OP I don't think you did anything wrong. The woman was obviously embarrassed and so lashed out at you - in fact you apologising to her probably made it more difficult for her because she couldn't just ignore it (not that it's wrong to apologise either).

Your DS didn't do anything rude or wrong at all. As PP said, fat isn't a judgement until you make it one. Its so hard for children to understand why they can ask some questions but not others and why sometimes we can be observant and talk about what we can see (like noticing a policeman wearing a hat or a lady with long hair) but other times it's "rude" and "not allowed".

SealSong Mon 04-Apr-16 20:39:13

I'm fat and I totally agree with ExtraHotLatteToGo, above.

I would not have been upset had a three year old asked that question about me within my earshot, the child was not being rude. At that age children are just trying to learn about the world around them.

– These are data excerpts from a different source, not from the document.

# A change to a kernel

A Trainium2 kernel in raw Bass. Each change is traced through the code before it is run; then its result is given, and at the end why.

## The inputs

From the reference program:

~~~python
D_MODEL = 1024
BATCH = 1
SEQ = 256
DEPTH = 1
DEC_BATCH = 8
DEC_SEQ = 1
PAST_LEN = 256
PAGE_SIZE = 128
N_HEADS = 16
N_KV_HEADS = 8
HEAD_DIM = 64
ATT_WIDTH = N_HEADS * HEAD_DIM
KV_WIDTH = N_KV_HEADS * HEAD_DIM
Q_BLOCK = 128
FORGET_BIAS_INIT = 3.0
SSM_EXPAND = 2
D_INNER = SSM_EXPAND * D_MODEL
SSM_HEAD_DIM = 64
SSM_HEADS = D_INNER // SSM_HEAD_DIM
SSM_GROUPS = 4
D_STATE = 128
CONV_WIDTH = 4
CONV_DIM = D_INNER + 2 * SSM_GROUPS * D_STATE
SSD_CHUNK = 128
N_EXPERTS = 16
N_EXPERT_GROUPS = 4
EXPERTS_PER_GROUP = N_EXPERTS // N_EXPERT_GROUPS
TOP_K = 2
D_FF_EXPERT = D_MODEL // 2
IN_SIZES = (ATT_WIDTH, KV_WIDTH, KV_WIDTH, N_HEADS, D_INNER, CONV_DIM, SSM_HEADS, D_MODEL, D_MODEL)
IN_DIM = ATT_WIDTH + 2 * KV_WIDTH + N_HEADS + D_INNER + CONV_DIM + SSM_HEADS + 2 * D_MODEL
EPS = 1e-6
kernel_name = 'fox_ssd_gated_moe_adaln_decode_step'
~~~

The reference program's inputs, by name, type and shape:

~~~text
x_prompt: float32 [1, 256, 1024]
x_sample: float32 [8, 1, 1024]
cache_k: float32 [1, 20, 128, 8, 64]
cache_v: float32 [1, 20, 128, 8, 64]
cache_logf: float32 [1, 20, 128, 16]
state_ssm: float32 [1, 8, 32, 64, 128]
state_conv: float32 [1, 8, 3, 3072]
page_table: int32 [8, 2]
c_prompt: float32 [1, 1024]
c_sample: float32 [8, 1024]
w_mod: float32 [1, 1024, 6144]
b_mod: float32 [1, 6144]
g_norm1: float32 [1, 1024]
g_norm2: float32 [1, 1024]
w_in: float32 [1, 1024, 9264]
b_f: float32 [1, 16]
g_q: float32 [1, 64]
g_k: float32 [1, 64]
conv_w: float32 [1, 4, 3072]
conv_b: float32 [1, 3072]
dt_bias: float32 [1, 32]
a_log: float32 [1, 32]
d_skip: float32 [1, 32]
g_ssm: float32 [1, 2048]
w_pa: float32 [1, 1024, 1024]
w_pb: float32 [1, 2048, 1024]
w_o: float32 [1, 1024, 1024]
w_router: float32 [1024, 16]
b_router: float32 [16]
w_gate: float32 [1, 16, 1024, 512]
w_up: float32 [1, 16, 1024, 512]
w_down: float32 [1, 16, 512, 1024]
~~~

It's a different matter if it's an older child saying something like 'err look at that fat woman' with a pointed finger and snigger. That would be rude and I would not be happy with that.
It's what the intent is that matters.

OP I think you handled it perfectly and you would have got a smile from me.

MyKingdomForBrie Mon 04-Apr-16 20:43:12

I think you should have just said 'it isn't nice to comment on other people's size' then gone for a distraction. It wasn't wrong of him though as he is three, I guess the lady was just hurt or upset or embarrassed hence she snapped.

Muskey Mon 04-Apr-16 20:44:27

I think you should be teaching your dc not to make personal comments about people

LittleNelle Mon 04-Apr-16 20:52:56

From 3 I would start teaching children not to make comments or ask questions about other people's appearance. I used to tell DS1 that he could whisper it to me if he really needed to say something and we'd talk about it later.